Di Pasar Sehat Soreang, harga beras berada di kisaran Rp14.900 hingga Rp16.500 per kilogram. Sementara beras SPHP dijual Rp12.500 per kilogram.
Menurut John, harga di tingkat pemasok juga masih relatif stabil. Pedagang mendapat pasokan dari sejumlah daerah sentra produksi, di antaranya Majalengka dan Cianjur, dengan harga sekitar Rp14.500 per kilogram.
“Dari bandar yang berasal dari Majalengka informasinya Rp14.500, kemudian dari Cianjur tadi Rp14.500. Jadi harga beras masih sesuai dengan HET yang ditetapkan pemerintah,” ujarnya.
Kemarau Jadi Perhatian
Pengawasan dilakukan bukan tanpa alasan. Musim kemarau berpotensi menekan produksi pertanian dan pada akhirnya berimbas terhadap pasokan serta harga pangan.
Bapanas memastikan kondisi tersebut belum terlihat pada harga beras di pasar yang dipantau.
“Secara umum belum ada kenaikan,” ujar John.
Kondisi stok di tingkat pedagang juga masih dinilai aman. Petugas mendapatkan informasi bahwa pedagang masih memiliki persediaan yang cukup untuk memenuhi kebutuhan perdagangan.
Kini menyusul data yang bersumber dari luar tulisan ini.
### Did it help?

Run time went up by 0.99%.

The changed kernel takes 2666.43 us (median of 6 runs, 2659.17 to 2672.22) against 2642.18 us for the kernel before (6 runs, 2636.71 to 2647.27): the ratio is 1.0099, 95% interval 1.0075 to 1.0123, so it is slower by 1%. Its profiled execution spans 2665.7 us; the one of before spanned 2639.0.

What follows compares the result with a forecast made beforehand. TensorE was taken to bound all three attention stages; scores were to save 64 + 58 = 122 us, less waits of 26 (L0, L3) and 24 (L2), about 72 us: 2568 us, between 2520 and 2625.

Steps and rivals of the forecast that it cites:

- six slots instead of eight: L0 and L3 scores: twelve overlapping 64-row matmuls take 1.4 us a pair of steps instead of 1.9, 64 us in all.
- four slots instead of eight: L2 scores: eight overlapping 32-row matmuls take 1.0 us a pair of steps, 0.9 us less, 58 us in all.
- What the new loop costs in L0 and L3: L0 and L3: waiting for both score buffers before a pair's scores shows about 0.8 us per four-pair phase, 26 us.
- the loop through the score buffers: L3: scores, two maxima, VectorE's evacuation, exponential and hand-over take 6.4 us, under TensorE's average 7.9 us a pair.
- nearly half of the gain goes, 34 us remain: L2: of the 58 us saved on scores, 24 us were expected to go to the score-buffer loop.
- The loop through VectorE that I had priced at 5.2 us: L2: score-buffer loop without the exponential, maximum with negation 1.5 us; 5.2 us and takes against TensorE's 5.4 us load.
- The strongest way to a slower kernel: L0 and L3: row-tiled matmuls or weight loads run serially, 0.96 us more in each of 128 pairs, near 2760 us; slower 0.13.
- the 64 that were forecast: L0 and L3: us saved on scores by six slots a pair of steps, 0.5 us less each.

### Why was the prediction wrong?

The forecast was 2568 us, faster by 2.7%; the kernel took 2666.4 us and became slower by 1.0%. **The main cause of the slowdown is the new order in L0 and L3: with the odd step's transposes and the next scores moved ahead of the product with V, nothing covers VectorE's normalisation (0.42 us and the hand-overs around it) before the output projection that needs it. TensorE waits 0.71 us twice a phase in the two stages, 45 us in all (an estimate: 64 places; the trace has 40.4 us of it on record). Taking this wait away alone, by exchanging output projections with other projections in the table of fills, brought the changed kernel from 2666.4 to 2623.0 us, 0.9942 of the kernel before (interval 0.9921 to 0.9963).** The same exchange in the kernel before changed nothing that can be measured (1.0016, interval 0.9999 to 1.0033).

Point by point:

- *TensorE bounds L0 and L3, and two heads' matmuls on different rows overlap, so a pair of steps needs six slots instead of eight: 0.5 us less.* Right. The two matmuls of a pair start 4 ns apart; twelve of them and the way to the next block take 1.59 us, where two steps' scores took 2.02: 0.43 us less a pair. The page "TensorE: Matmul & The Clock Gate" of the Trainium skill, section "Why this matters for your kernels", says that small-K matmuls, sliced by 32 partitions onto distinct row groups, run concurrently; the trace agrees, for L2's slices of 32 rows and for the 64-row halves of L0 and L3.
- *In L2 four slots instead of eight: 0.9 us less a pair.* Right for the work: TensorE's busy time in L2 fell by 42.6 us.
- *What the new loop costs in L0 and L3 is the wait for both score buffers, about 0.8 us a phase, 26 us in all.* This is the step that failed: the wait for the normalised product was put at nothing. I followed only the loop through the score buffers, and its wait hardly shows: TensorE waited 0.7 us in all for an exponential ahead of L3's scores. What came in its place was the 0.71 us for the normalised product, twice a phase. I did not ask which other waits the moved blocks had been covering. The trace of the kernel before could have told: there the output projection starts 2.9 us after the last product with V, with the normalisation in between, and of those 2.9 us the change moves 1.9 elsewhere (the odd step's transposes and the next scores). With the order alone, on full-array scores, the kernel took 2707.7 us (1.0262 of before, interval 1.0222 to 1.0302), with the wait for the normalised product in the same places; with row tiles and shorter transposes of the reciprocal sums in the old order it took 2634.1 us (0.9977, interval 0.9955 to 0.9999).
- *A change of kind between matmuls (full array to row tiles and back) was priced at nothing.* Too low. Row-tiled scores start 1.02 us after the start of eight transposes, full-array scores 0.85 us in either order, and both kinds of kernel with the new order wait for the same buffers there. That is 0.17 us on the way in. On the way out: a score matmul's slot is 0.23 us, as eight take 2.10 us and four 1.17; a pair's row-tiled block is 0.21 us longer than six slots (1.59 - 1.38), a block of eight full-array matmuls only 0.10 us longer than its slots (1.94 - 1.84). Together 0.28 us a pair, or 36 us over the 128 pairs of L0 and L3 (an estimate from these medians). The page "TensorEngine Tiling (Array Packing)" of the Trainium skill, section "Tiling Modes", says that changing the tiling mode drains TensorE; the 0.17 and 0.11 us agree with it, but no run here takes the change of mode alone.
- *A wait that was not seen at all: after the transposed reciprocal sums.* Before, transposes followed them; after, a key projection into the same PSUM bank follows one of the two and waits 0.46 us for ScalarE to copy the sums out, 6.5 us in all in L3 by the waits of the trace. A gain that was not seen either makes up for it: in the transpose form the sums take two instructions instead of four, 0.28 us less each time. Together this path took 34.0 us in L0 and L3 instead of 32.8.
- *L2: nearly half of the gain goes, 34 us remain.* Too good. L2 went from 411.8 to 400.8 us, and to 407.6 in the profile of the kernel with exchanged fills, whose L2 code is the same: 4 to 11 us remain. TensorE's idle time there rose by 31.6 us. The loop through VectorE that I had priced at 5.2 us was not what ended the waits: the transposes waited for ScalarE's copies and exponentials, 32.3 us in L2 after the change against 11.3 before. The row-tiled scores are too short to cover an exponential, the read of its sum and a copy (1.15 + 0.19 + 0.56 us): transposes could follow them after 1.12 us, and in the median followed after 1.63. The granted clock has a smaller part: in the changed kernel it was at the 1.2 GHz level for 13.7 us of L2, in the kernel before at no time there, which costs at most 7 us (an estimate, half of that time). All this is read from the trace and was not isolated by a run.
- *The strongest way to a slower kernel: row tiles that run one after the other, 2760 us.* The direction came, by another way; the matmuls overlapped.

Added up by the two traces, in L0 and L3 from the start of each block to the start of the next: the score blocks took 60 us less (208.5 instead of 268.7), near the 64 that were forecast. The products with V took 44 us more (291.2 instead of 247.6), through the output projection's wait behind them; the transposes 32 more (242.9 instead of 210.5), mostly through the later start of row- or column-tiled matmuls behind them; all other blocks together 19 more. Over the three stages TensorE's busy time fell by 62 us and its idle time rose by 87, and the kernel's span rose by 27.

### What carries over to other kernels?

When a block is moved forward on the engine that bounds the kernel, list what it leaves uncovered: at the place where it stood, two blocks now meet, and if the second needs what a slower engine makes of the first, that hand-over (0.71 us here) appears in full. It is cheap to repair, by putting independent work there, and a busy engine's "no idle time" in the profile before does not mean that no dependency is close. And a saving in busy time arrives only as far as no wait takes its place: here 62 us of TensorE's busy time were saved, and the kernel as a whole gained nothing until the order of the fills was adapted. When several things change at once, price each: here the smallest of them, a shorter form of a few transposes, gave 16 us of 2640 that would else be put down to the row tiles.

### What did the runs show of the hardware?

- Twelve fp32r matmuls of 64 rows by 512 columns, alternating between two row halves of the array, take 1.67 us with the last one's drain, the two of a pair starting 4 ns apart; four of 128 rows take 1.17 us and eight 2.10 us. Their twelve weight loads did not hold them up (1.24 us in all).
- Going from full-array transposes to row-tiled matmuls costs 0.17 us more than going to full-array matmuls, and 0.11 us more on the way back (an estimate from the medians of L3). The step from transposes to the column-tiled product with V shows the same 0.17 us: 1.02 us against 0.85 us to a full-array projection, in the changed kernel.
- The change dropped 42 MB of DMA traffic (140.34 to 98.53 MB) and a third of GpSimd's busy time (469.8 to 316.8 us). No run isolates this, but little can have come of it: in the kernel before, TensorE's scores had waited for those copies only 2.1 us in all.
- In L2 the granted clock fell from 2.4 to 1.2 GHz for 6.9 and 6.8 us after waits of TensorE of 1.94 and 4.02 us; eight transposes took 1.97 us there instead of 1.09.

Meski demikian, pemerintah menyiapkan langkah antisipasi jika pasokan mulai terganggu. Stok beras nasional yang tersedia melalui Bulog dapat digelontorkan ke pasar apabila terjadi kekurangan.
“Stoknya mereka masih cukup. Nanti kalau stok beras nasional kurang, ada teman-teman di Bulog untuk menyuplai kalau stok beras kurang di pasar,” katanya.
Harga Petani Ikut Disorot
Dalam pemantauan tersebut, persoalan yang muncul bukan hanya harga di tingkat konsumen. Pedagang juga menyampaikan masukan agar pemerintah ikut menjaga harga beras di tingkat petani.
Keseimbangan harga dari hulu hingga hilir dinilai penting. Harga yang terlalu rendah di tingkat petani berpotensi merugikan produsen, sedangkan margin yang terlalu tinggi dalam rantai distribusi dapat membuat harga di konsumen melonjak.
Bapanas menyatakan akan mengawasi rantai perdagangan tersebut.
John mengatakan koordinasi akan dilakukan mulai dari petani, bandar, grosir, pedagang hingga pengecer.
“Kami akan mencoba berkoordinasi mulai dari petani dan bandar, grosir, sampai pedagang hingga pengecer,” katanya.
Pengawasan terhadap margin perdagangan, menurut dia, diperlukan agar harga tetap terkendali dan tidak melewati HET.
“Margin di antara pelaku itu dapat kita perhatikan sehingga tidak melampaui HET yang kita tetapkan,” ujarnya.